» **Activity**:
The answer must be an exact copy of every record below.
##############################
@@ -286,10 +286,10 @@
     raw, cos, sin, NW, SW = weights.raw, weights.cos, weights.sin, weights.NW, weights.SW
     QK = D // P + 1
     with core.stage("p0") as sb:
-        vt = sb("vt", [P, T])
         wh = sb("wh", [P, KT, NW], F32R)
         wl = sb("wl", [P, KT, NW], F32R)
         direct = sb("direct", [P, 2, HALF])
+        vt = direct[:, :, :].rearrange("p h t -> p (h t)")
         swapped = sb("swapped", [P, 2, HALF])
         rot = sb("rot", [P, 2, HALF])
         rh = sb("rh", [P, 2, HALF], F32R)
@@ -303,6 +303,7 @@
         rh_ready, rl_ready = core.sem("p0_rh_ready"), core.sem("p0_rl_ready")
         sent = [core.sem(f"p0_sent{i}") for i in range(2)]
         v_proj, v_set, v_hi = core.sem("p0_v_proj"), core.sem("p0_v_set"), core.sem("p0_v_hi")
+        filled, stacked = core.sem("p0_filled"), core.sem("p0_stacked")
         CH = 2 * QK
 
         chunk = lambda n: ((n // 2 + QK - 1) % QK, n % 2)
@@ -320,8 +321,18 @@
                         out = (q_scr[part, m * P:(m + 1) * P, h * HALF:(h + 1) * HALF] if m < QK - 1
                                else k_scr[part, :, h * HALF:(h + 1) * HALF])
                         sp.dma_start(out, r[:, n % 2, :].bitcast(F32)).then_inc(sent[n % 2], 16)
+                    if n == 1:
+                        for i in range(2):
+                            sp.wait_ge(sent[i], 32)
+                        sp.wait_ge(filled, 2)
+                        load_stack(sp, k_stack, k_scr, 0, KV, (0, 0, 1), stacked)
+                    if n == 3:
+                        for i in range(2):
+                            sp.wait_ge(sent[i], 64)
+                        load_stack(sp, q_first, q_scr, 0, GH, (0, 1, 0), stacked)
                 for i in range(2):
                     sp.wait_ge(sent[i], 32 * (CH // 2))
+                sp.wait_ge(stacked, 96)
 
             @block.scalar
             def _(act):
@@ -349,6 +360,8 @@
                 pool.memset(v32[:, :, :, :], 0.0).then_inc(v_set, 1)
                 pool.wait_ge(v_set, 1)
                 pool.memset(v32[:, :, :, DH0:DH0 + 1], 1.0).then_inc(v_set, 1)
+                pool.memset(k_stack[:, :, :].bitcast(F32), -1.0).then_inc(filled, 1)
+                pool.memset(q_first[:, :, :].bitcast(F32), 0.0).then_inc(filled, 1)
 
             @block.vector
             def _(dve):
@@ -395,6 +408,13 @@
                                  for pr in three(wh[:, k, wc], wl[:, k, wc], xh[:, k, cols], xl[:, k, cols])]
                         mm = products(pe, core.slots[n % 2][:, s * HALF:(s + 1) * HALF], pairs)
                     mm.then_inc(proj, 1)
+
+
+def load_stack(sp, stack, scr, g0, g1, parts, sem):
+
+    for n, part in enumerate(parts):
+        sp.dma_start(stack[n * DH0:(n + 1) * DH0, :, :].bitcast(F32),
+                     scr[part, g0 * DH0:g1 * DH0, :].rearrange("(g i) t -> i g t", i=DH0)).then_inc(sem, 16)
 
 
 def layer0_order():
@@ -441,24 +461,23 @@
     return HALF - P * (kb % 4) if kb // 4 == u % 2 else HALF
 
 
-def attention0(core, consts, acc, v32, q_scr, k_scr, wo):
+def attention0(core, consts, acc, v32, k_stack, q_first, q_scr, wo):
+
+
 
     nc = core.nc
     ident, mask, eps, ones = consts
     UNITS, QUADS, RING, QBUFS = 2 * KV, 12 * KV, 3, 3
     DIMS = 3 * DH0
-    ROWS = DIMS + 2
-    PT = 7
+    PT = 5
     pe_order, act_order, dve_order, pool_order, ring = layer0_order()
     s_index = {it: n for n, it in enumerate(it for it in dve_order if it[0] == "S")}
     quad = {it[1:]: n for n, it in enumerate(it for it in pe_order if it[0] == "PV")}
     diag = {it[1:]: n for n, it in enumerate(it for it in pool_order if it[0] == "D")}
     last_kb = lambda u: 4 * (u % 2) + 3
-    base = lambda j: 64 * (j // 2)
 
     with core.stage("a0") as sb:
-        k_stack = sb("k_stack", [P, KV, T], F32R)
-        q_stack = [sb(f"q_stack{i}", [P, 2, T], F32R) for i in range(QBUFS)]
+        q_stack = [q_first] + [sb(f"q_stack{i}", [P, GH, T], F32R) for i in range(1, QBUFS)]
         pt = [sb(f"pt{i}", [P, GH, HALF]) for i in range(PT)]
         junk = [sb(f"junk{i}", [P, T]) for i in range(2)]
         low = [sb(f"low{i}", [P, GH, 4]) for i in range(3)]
##############################
» **Task result**:
@@ -286,10 +286,10 @@
     raw, cos, sin, NW, SW = weights.raw, weights.cos, weights.sin, weights.NW, weights.SW
     QK = D // P + 1
     with core.stage("p0") as sb:
-        vt = sb("vt", [P, T])
         wh = sb("wh", [P, KT, NW], F32R)
         wl = sb("wl", [P, KT, NW], F32R)
         direct = sb("direct", [P, 2, HALF])
+        vt = direct[:, :, :].rearrange("p h t -> p (h t)")
         swapped = sb("swapped", [P, 2, HALF])
         rot = sb("rot", [P, 2, HALF])
         rh = sb("rh", [P, 2, HALF], F32R)
@@ -303,6 +303,7 @@
         rh_ready, rl_ready = core.sem("p0_rh_ready"), core.sem("p0_rl_ready")
         sent = [core.sem(f"p0_sent{i}") for i in range(2)]
         v_proj, v_set, v_hi = core.sem("p0_v_proj"), core.sem("p0_v_set"), core.sem("p0_v_hi")
+        filled, stacked = core.sem("p0_filled"), core.sem("p0_stacked")
         CH = 2 * QK
 
         chunk = lambda n: ((n // 2 + QK - 1) % QK, n % 2)
@@ -320,8 +321,18 @@
                         out = (q_scr[part, m * P:(m + 1) * P, h * HALF:(h + 1) * HALF] if m < QK - 1
                                else k_scr[part, :, h * HALF:(h + 1) * HALF])
                         sp.dma_start(out, r[:, n % 2, :].bitcast(F32)).then_inc(sent[n % 2], 16)
+                    if n == 1:
+                        for i in range(2):
+                            sp.wait_ge(sent[i], 32)
+                        sp.wait_ge(filled, 2)
+                        load_stack(sp, k_stack, k_scr, 0, KV, (0, 0, 1), stacked)
+                    if n == 3:
+                        for i in range(2):
+                            sp.wait_ge(sent[i], 64)
+                        load_stack(sp, q_first, q_scr, 0, GH, (0, 1, 0), stacked)
                 for i in range(2):
                     sp.wait_ge(sent[i], 32 * (CH // 2))
+                sp.wait_ge(stacked, 96)
 
             @block.scalar
             def _(act):
@@ -349,6 +360,8 @@
                 pool.memset(v32[:, :, :, :], 0.0).then_inc(v_set, 1)
                 pool.wait_ge(v_set, 1)
                 pool.memset(v32[:, :, :, DH0:DH0 + 1], 1.0).then_inc(v_set, 1)
+                pool.memset(k_stack[:, :, :].bitcast(F32), -1.0).then_inc(filled, 1)
+                pool.memset(q_first[:, :, :].bitcast(F32), 0.0).then_inc(filled, 1)
 
             @block.vector
             def _(dve):
@@ -395,6 +408,13 @@
                                  for pr in three(wh[:, k, wc], wl[:, k, wc], xh[:, k, cols], xl[:, k, cols])]
                         mm = products(pe, core.slots[n % 2][:, s * HALF:(s + 1) * HALF], pairs)
                     mm.then_inc(proj, 1)
+
+
+def load_stack(sp, stack, scr, g0, g1, parts, sem):
+
+    for n, part in enumerate(parts):
+        sp.dma_start(stack[n * DH0:(n + 1) * DH0, :, :].bitcast(F32),
+                     scr[part, g0 * DH0:g1 * DH0, :].rearrange("(g i) t -> i g t", i=DH0)).then_inc(sem, 16)
 
 
 def layer0_order():
@@ -441,24 +461,23 @@
     return HALF - P * (kb % 4) if kb // 4 == u % 2 else HALF
 
 
-def attention0(core, consts, acc, v32, q_scr, k_scr, wo):
+def attention0(core, consts, acc, v32, k_stack, q_first, q_scr, wo):
+
+
 
     nc = core.nc
     ident, mask, eps, ones = consts
     UNITS, QUADS, RING, QBUFS = 2 * KV, 12 * KV, 3, 3
     DIMS = 3 * DH0
-    ROWS = DIMS + 2
-    PT = 7
+    PT = 5
     pe_order, act_order, dve_order, pool_order, ring = layer0_order()
     s_index = {it: n for n, it in enumerate(it for it in dve_order if it[0] == "S")}
     quad = {it[1:]: n for n, it in enumerate(it for it in pe_order if it[0] == "PV")}
     diag = {it[1:]: n for n, it in enumerate(it for it in pool_order if it[0] == "D")}
     last_kb = lambda u: 4 * (u % 2) + 3
-    base = lambda j: 64 * (j // 2)
 
     with core.stage("a0") as sb:
-        k_stack = sb("k_stack", [P, KV, T], F32R)
-        q_stack = [sb(f"q_stack{i}", [P, 2, T], F32R) for i in range(QBUFS)]
+        q_stack = [q_first] + [sb(f"q_stack{i}", [P, GH, T], F32R) for i in range(1, QBUFS)]
         pt = [sb(f"pt{i}", [P, GH, HALF]) for i in range(PT)]
         junk = [sb(f"junk{i}", [P, T]) for i in range(2)]
         low = [sb(f"low{i}", [P, GH, 4]) for i in range(3)]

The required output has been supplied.